Although not necessarily related, today’s announcement that ALS is increasing the price of its synthetic lubricants is a good backdrop for a related story JobbersWorld has been working on. This story speaks to concerns JobbersWorld has been hearing from blenders about a divergence in the commonly used indices for Group III base oil prices, specifically Argus and ICIS Market prices and the ICIS average of contract price postings for four refineries.

According to a number of lubricant blenders, where these indices tracked fairly close in the first quarter of 2021, since then, they have shown notable separation. It has been observed that late in the Q1, the average ICIS Market prices for 4 cSt Group III base oil started to track significantly higher than the other two indices. The divergence occurred at the time the market tightened and non-contract (spot) pricing started to rise significantly.

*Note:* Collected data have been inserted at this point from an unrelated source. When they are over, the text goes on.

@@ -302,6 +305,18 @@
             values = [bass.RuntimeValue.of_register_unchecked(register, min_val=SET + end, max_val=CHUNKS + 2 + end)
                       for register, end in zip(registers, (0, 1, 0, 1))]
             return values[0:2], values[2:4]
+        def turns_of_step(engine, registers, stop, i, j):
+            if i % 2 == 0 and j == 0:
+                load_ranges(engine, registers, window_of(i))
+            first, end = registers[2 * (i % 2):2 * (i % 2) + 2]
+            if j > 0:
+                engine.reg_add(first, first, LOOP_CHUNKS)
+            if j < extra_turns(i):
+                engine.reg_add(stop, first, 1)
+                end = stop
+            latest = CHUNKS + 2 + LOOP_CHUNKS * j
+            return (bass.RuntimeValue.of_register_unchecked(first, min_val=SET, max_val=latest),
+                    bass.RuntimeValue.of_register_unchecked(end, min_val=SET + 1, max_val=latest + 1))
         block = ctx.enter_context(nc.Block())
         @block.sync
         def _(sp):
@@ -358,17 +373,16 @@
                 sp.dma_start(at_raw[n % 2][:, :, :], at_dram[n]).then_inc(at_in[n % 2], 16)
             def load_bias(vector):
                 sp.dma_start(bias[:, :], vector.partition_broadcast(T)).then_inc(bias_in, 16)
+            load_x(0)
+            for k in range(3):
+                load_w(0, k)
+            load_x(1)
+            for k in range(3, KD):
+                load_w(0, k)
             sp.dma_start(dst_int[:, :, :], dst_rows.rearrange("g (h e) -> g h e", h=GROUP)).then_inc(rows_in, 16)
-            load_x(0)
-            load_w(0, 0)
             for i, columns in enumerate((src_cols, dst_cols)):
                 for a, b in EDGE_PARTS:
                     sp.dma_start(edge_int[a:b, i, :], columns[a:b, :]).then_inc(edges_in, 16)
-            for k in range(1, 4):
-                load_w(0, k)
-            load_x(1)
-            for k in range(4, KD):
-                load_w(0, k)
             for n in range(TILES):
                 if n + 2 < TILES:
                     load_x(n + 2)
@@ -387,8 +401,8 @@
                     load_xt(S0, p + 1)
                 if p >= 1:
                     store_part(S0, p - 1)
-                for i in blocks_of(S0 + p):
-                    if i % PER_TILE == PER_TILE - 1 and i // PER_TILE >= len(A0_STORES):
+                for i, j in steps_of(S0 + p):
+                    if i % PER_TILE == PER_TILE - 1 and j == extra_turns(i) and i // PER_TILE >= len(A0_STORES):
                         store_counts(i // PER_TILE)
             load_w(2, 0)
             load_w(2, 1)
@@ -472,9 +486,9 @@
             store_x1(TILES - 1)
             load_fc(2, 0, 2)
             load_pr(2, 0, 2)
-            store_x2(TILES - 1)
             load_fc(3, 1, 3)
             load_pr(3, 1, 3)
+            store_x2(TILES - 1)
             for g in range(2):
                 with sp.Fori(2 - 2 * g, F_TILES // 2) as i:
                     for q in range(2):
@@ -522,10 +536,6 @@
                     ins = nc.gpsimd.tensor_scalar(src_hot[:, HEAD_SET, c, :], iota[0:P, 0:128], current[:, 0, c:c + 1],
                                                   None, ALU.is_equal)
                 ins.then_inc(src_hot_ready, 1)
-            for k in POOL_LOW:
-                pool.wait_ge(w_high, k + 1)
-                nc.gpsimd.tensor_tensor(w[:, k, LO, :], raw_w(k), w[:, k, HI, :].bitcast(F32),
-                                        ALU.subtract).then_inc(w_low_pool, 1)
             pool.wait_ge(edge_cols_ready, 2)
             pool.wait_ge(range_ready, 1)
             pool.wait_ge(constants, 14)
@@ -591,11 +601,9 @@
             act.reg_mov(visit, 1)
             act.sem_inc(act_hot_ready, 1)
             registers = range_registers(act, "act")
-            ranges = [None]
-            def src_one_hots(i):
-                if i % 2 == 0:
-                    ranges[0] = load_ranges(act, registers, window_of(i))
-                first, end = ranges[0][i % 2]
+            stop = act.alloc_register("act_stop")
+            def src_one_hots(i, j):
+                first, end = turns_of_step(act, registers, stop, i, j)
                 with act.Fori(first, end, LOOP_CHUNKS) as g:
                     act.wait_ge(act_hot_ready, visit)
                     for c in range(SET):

Blenders say that early in the second quarter of 2021, Argus, which is understood to be heavily influenced by spot market pricing, started to track higher and closely with the ICIS average market price. In addition, the spread between Argus and the ICIS Market average price as compared to the ICIS average contract postings swelled to 40 to 50 cents per gallon. And with the latest Argus and ICIS average market price posting changes, blenders say the spread vs. the average ICIS contract posting has ballooned even further.
 
So, what does this mean for blenders?
 
To explain the impact the divergence of indices has on blenders starts with the understanding that lubricant blenders purchase base oils under contract, or on the spot market, and that contract base oil prices are often pegged to either ICIS and/or Argus postings. Where spot prices represent the current price at a given time and place in the market, the price of base oils purchased under contract typically move up and down in concert with changes seen over a period of time for a given index (i.e., ICIS, Argus). Unless a blender’s Group III pricing is solely pegged to changes in ICIS Contract Postings, and very few use just that one index, they are seeing large increases in contract pricing for synthetic base oil. 
 
Blenders say that this is a bitter pill to swallow, especially considering that they have been struggling all year to finally catch up on the steady rise in base oil and additive costs, resulting in what many say are the unsustainable margins seen year-to-date. At the same time, blenders’ customers can use the advance notice they are given by the blenders to raise prices to their customers before they absorb the higher costs and are thus in a better position to manage and maintain their margins. 
 
While today’s announcement that ALS is increasing the price of its synthetics may not be relevant to the divergence in Group III indices, one thing for certain is that blenders are feeling the pinch of higher prices when they purchase Group III base oils in today’s market. And if history repeats itself, as it so often does in the lubricants business, the pain of the pinch will be passed on at some point in time.